The very simple formulation of this effect is given by q = CV where C is defined as the "capacitance" between the spheres. When the spheres approach one another the capacitance effect increases and the voltage decreases but their product, q, remains constant. The exact opposite occurs when the spheres recede from one another and the charge, q, remains constant. This is a most interesting behavior and great use is made of capacitance in electrical circuits. Capacitance is measured in units called farads after Michael Faraday and the farad is formally defined as 1 coulomb per volt. Since the farad is a rather large unit you are more likely to see micro-farad as in 1 x 10^-6 farad or nano-farad as in 1 x 10^-9 farad or pico-farad as in 1 x 10^-12 farad.

Typically "discrete" capacitors are constructed from parallel metal plates with attached wires and are separated by some insulating substance as simple as air to as complicated as electrolytic paste. This insulating material is known as the "dielectric". The capacitive effect is related directly to how large the plates are in surface area and related inversely to their separation. So, the larger the surface area the larger the capacitive effect and the greater the separation the less the capacitive effect. Additionally, a vacuum has a dielectric constant of 1. Air is very similar and is normally considered as 1 as well. Other insulating materials produce a dielectric constant generally larger than 1 so may be used to multiply the capacitive effect.

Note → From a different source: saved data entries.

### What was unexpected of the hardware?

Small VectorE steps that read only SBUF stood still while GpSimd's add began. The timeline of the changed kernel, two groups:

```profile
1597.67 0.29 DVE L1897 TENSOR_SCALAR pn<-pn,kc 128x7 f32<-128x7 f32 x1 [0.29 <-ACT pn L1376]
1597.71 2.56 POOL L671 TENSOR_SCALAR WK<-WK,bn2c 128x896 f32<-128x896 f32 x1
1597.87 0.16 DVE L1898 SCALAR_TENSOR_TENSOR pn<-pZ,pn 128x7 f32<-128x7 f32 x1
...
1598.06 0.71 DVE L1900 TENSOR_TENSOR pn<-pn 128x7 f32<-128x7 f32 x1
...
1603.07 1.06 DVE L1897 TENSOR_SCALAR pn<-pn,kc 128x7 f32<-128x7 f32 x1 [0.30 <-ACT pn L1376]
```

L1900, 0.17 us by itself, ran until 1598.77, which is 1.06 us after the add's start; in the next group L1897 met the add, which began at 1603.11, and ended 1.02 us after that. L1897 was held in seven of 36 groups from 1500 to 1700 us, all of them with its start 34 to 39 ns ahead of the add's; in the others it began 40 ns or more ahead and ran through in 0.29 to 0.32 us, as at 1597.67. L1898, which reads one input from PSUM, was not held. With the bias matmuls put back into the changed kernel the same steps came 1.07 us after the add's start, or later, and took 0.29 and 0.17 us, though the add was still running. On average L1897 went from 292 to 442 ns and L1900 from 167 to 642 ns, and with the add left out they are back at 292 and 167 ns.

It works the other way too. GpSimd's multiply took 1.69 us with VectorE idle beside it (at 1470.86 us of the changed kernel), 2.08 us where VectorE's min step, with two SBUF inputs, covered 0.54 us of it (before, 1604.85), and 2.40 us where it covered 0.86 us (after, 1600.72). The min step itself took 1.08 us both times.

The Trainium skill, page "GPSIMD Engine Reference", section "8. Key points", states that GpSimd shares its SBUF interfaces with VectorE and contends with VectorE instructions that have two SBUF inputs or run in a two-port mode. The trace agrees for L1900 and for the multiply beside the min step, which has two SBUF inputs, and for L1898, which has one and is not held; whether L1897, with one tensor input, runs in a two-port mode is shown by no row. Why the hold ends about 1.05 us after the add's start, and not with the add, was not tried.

The interesting thing about parallel plates is that they represent an open circuit. There is no connection one to another. We know that capacitors can clearly block direct current in a circuit but pass changing direct current, a phenomenon known as a transient, and easily pass alternating current signals. The key to understanding this action is provided by the "displacement" current idea wherein an excess or deficit of charge will induce the opposite polarity across the capacitor separation gap. Like charges repel and unlike charges attract so anything that produces charge drift in one plate will force a redistribution of charge on the opposite plate and any moving charge constitutes an electrical current. The effect is that something went through the capacitor when, in fact, nothing did. In the jargon the charge was "displaced" by coulomb forces within the dielectric space.

In reality all objects are associated, one to another, by a distributed capacitive effect. Parallel wires, elements of a vacuum tube, a resistor to ground, wires through a panel, one circuit trace to another, etc. All are influenced by each other to the enhancement or detriment of a system depending on circumstances.

This concludes the set up discussion of capacitance. We will need one more session to complete the introduction of this fascinating circuit element. Are there any questions or comments?

Terminology

Voltage source: a perfect source of voltage with zero internal resistance. Such a source will stubbornly maintain its output voltage regardless of load. Real world devices always have some internal resistance hence depart from the "perfect" in varying degrees. Voltage regulated power supplies look like voltage sources within their operating limits. Automobile batteries look like voltage sources since their internal resistance is very small and they can provide very large cranking amperes without seriously changing the terminal voltage.

Current source: a perfect source of current with very high internal resistance. Such a source will supply a fixed current regardless of load. The internal resistance is so high that reasonable changes of loading resistance in the external circuit will not appreciably change the current. Dry cell batteries make better current sources than voltage sources since the internal resistance increases as the battery is discharged. For example... you cannot crank a car engine with a AA battery but you could use a AA to dribble a small and nearly constant current through an LED for a long time.

This week’s challenge question goes as follows: you plan to install a 910 ohm resistor in a circuit and you know that the direct current through this resistor will be 125 milliamperes. How many watts of power will the resistor dissipate? How many joules per second?